When I started this journey I had no ideas the scope of hormones involved. I also had no clue as to how many steps it takes before even considering intrauterine insemination (IUI) or in vitro fertilization (IVF). It was only when I started testing through my OBGYN that I realized how amazingly complicated it is to get pregnant. Simply put – it’s a miracle.
In October of 2010 I was given an ultrasound to check the size of my ovaries. Needless to say I was excited and relived to find out I actually had some! The doctor was looking for abnormalities in the size of the ovaries as well as the number of follicles nestled within each. The test results came back normal. The size of the ovaries were fine and I had about 10 to 11 follicles in each ovary. * A woman who has what’s called Polycystic Ovarian Syndrome has an even greater number of follicles and may have cysts. Other indications, according to Web MD, include irregular menstrual cycles, failure of the ovary to release eggs (anovulation) and elevated levels of male hormones.
With the ultrasound complete I had blood drawn to take a look at the levels of several different hormones.

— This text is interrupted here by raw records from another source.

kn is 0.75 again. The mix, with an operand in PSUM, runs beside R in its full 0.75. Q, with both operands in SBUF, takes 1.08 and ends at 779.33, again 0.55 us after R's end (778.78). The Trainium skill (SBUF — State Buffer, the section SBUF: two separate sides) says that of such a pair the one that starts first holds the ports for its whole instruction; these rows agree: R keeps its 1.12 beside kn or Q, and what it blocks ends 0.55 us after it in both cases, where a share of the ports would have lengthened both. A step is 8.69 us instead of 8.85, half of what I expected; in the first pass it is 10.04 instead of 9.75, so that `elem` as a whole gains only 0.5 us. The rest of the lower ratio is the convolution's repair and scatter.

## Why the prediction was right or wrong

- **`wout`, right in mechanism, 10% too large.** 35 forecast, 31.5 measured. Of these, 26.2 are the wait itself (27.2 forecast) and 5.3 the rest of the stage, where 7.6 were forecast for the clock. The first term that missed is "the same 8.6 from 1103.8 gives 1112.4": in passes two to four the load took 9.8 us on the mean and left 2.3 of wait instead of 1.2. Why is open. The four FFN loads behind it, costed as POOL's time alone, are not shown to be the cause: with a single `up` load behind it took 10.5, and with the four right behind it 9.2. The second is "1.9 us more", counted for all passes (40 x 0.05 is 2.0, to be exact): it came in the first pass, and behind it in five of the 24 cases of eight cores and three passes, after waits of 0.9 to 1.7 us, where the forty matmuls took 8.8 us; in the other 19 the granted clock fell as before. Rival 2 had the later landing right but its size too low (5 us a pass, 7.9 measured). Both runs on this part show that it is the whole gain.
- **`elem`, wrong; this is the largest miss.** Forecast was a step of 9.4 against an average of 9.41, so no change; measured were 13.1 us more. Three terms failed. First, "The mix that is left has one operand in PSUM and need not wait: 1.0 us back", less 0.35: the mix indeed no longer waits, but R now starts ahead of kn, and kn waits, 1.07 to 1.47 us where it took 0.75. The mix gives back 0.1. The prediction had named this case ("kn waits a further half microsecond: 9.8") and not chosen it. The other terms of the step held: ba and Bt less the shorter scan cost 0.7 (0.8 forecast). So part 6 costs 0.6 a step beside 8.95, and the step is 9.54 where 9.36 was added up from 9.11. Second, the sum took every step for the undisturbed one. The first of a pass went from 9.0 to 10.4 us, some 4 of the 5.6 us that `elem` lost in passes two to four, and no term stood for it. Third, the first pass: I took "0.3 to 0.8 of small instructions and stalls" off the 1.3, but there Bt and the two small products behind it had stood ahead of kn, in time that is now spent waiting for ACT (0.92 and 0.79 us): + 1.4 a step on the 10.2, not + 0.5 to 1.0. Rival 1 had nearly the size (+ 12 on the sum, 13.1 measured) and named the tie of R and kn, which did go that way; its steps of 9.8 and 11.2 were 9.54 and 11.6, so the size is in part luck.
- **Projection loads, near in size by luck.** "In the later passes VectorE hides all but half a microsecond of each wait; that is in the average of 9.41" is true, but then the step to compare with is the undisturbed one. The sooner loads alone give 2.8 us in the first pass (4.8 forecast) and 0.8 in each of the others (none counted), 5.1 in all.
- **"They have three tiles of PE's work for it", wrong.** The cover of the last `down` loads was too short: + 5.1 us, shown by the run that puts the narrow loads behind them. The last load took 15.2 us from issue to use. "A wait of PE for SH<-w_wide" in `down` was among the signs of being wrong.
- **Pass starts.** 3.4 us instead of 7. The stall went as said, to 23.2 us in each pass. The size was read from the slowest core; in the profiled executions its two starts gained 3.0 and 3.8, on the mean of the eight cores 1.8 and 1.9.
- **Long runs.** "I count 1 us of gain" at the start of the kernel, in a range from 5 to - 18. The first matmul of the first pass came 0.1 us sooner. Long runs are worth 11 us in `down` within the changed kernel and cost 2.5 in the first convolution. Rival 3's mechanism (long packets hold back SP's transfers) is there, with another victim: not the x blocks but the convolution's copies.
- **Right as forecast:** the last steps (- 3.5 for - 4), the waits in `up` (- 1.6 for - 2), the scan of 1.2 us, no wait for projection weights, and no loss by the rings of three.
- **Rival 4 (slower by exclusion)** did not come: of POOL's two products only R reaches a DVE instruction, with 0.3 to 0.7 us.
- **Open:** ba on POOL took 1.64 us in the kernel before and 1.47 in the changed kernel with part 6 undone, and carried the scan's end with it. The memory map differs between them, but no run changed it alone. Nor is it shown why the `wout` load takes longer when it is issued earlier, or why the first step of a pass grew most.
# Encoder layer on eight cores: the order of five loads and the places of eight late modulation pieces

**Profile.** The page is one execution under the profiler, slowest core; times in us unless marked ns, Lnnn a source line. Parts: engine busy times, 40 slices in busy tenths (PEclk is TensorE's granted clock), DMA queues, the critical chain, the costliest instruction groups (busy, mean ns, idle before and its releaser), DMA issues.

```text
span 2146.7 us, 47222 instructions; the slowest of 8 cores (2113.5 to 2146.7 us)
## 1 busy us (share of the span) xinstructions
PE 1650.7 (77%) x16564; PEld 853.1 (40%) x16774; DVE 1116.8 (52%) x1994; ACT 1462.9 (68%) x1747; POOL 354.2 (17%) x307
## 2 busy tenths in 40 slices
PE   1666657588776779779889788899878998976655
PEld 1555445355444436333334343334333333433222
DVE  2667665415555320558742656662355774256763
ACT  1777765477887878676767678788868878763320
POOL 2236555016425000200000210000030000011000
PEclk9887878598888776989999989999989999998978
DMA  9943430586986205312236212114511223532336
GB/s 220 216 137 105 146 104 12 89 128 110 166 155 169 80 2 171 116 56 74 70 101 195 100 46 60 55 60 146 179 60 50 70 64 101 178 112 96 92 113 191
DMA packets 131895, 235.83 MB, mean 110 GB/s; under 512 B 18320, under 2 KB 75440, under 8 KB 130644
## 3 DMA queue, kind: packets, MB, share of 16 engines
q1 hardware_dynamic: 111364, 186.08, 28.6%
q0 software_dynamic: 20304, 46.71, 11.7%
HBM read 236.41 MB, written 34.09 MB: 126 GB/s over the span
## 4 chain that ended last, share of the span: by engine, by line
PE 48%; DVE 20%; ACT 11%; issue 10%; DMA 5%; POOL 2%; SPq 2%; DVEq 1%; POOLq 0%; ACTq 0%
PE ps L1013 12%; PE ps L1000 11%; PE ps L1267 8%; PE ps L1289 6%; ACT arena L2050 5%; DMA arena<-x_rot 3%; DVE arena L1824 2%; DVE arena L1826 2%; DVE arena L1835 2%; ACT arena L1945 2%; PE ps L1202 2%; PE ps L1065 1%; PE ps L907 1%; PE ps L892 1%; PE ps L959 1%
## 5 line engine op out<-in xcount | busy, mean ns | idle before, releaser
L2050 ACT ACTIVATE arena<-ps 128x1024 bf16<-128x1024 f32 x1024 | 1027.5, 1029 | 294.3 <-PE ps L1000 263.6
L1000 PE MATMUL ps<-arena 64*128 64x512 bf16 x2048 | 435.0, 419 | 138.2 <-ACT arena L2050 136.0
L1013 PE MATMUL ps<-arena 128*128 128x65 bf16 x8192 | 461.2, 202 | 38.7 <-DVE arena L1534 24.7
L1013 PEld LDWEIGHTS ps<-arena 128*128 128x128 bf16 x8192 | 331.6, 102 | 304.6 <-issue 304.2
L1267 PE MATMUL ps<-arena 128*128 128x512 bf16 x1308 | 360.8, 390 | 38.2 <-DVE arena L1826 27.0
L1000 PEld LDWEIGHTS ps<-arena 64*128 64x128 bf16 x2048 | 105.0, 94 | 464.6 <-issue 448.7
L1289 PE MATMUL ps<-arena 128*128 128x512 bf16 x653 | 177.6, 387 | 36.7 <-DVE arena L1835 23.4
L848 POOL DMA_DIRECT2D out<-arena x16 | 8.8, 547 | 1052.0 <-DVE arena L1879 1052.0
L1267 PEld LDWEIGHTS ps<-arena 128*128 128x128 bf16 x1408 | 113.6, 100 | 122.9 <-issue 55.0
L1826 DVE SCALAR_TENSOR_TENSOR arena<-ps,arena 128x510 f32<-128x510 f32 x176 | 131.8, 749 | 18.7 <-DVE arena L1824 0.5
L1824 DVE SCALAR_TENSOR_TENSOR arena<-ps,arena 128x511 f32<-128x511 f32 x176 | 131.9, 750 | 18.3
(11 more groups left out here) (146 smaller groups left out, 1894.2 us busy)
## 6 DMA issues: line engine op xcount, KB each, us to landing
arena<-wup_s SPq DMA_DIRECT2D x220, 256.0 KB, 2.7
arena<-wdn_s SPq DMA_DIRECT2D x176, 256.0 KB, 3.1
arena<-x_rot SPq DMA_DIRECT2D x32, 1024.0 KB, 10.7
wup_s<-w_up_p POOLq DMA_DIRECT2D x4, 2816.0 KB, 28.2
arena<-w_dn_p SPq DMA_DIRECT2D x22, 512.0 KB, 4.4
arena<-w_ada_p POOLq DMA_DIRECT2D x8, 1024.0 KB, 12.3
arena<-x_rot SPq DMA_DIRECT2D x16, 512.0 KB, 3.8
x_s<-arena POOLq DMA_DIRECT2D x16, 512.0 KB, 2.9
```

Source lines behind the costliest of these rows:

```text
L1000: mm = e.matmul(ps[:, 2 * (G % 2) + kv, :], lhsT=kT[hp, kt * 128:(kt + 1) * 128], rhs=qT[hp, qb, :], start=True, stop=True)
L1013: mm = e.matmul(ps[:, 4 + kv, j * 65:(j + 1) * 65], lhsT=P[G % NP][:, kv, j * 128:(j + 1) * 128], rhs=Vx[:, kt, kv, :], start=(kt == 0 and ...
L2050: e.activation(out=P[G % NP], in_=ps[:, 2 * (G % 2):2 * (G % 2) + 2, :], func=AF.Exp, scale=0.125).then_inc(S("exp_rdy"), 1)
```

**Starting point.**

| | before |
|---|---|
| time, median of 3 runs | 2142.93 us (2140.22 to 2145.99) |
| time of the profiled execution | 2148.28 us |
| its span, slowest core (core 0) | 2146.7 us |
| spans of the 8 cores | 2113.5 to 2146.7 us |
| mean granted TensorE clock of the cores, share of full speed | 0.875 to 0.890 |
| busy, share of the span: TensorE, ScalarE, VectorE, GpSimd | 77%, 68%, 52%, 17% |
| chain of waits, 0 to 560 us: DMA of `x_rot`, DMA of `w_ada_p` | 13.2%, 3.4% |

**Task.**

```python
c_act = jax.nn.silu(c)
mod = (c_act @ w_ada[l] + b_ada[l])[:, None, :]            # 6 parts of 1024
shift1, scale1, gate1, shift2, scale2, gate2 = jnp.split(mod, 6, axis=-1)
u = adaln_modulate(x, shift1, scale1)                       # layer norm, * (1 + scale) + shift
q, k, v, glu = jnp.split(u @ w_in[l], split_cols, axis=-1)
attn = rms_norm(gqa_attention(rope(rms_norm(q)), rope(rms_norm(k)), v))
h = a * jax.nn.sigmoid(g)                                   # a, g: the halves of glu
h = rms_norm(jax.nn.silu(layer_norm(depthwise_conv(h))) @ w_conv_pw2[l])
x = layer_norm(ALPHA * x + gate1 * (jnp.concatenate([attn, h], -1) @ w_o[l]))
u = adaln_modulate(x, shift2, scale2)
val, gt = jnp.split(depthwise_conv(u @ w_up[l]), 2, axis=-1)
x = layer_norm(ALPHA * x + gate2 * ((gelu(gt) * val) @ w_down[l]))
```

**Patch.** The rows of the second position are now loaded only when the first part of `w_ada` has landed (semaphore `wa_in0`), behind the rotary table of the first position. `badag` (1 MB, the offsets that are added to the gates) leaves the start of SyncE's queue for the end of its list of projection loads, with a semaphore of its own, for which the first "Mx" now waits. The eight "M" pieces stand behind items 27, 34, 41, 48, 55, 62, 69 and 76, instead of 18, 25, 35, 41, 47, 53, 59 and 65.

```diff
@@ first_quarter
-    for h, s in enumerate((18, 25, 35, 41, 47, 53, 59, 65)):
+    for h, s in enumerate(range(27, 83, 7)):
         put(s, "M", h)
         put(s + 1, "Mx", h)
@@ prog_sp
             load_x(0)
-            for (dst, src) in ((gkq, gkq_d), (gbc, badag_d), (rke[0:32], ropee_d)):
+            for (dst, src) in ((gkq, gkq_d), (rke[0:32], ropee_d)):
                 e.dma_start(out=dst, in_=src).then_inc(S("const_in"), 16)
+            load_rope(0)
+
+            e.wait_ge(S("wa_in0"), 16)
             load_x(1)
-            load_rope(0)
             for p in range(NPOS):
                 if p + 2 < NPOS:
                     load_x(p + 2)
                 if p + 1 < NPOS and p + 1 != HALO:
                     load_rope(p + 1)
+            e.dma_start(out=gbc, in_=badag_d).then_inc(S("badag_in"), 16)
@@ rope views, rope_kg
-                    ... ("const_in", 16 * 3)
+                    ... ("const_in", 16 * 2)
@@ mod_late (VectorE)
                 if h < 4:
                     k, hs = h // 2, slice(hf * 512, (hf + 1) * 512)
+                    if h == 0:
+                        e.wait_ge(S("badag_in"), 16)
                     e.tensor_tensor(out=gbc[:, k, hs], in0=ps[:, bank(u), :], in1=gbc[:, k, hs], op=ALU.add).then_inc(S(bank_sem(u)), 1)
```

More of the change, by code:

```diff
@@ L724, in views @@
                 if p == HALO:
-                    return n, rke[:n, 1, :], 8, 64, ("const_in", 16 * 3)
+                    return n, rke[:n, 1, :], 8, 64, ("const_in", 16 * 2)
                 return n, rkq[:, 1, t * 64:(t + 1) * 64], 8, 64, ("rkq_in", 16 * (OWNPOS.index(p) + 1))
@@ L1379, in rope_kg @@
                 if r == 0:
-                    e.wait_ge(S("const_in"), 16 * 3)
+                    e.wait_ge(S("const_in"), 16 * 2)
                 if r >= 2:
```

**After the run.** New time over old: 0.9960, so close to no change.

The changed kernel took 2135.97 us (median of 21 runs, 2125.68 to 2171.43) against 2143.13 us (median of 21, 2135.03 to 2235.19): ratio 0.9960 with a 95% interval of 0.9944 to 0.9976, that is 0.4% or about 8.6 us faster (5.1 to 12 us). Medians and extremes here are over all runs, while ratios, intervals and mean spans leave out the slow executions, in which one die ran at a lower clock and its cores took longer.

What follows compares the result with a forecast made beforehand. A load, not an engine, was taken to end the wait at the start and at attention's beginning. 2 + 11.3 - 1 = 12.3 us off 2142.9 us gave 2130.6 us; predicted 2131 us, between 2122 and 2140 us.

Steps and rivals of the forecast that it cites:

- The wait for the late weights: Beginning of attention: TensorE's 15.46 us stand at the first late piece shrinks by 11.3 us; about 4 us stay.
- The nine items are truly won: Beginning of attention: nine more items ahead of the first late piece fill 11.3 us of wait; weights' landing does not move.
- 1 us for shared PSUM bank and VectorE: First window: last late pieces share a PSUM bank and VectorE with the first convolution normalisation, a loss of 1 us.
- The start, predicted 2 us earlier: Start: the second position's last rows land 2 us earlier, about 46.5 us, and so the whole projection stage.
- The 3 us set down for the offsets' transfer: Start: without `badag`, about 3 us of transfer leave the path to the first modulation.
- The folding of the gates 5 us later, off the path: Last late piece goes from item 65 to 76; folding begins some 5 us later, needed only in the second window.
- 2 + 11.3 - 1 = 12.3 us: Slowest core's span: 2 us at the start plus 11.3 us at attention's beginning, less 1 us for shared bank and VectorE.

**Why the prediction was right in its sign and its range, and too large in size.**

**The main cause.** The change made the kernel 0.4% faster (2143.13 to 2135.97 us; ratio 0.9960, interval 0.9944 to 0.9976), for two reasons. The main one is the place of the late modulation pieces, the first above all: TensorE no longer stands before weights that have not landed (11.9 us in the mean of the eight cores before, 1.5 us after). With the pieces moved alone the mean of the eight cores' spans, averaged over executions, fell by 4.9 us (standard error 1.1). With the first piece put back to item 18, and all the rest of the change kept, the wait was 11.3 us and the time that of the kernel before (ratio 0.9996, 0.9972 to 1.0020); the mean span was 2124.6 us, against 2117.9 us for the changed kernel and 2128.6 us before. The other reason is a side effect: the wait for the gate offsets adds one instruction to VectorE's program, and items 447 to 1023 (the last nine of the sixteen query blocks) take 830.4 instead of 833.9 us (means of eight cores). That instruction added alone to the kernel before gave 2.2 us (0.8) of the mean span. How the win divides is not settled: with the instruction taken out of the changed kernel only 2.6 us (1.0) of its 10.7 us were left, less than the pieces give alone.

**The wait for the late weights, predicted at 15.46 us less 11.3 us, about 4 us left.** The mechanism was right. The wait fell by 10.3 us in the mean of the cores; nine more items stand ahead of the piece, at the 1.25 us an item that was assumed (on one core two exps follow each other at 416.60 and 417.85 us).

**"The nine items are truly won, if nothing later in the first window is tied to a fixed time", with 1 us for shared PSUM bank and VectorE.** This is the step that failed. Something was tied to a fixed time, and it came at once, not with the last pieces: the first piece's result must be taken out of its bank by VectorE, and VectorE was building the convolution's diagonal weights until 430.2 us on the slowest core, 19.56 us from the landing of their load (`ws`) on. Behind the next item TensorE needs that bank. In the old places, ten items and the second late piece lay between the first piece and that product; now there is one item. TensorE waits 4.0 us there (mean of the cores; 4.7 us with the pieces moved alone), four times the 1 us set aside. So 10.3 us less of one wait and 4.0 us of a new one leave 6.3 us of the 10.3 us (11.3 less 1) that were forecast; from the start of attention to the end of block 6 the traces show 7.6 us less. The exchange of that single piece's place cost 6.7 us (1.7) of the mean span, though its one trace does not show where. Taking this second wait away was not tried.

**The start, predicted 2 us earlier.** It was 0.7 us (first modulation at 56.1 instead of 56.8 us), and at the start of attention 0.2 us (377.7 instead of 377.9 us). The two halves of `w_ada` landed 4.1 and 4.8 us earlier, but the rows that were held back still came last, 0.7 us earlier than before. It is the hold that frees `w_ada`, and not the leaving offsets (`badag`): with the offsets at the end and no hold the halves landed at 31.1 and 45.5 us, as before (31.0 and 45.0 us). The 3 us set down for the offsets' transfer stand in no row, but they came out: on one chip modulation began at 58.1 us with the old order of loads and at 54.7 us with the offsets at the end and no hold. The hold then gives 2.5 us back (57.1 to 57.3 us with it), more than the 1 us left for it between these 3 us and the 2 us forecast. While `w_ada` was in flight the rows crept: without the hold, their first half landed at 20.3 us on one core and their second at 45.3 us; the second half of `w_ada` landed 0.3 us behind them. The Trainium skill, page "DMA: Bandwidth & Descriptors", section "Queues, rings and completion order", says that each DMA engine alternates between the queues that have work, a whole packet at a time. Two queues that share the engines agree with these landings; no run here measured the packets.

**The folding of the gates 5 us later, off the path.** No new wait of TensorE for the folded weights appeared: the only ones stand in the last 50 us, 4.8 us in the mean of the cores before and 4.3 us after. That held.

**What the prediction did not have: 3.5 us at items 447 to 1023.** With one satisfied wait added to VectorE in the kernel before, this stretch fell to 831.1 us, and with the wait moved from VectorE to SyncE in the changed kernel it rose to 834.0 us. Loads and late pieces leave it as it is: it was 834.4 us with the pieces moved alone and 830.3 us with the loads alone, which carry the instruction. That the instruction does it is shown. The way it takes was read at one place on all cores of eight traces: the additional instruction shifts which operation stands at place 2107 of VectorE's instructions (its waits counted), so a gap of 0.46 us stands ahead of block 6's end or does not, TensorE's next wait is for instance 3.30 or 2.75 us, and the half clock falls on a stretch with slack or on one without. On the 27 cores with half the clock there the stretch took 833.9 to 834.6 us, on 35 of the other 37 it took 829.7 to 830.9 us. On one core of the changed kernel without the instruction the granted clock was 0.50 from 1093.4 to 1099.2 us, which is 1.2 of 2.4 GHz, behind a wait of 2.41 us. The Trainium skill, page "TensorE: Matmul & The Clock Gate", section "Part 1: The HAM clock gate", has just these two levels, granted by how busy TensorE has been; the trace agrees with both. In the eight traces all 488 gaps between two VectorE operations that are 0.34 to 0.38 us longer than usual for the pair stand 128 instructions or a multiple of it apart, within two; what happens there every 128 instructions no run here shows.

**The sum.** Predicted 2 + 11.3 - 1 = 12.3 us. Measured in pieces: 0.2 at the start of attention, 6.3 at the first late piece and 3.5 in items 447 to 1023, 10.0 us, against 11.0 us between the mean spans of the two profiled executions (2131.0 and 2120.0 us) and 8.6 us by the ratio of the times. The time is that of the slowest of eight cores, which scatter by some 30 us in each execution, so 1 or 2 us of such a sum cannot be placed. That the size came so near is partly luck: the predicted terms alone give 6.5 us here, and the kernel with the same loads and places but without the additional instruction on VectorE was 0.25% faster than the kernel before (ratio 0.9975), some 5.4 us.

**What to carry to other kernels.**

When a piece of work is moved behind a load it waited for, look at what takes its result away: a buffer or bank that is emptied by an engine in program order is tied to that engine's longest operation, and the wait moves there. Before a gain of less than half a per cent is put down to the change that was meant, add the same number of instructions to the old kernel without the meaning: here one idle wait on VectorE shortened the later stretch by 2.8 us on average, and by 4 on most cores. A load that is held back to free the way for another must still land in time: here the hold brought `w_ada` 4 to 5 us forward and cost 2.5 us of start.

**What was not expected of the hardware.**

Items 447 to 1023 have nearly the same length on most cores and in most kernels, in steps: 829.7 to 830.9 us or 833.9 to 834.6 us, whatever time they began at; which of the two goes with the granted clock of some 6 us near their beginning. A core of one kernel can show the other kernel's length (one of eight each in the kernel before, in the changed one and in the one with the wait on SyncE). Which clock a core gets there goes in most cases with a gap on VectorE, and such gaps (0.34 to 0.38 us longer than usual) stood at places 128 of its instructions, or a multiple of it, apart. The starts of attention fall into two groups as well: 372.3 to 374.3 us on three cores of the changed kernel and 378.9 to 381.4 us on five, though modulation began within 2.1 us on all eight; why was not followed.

I will list them here with a brief description of their role in pregnancy and a link to each if you want more information:
LH – luteinizing hormone helps regulate the menstrual cycle and egg production. Each month, for those on a regular cycle of 28 days, you would typically test for the “LH surge” around day 14 to know when ovulation will occur – between 12 and 72 hours after the surge. If progesterone (more on this hormone below) levels are normal a woman’s “luteal phase” will normally last for 14 days until she either gets a positive pregnancy test OR begins her menstrual cycle.
FSH – follicle stimulating hormone works in conjunction with luteinizing hormone. Both are produced by the pituitary gland. According to Wikipedia, “FSH stimulates the growth and recruitment of immature ovarian follicles in the ovary. FSH is typically measured in the early follicular phase of the menstrual cycle, typically day three to five, counted from last menstruation. At this time, the levels of estradiol (E2) and progesterone are at the lowest point of the menstrual cycle.”
Prolactin – sharedjourney.com had the most comprehensive answer I could find about prolactin, “Prolactin doesn’t just cause your body to increase milk production – it also affects your ovulation and menstrual cycles. This is why it is nearly impossible to become pregnant when you are breastfeeding. (In fact, prolactin is 90% effective against pregnancy in the first months after birth). Prolactin inhibits two hormones necessary to your ovulation: follicle stimulating hormone (FSH) and gonadotropin releasing hormone (GnRH). Both of these hormones are responsible for helping your eggs to develop and mature in the ovaries, so that they can be released during ovulation. When you have excess prolactin in your bloodstream, ovulation is not triggered, and you will be unable to become pregnant. Prolactin may also affect your menstrual cycle and the regularity of your periods.”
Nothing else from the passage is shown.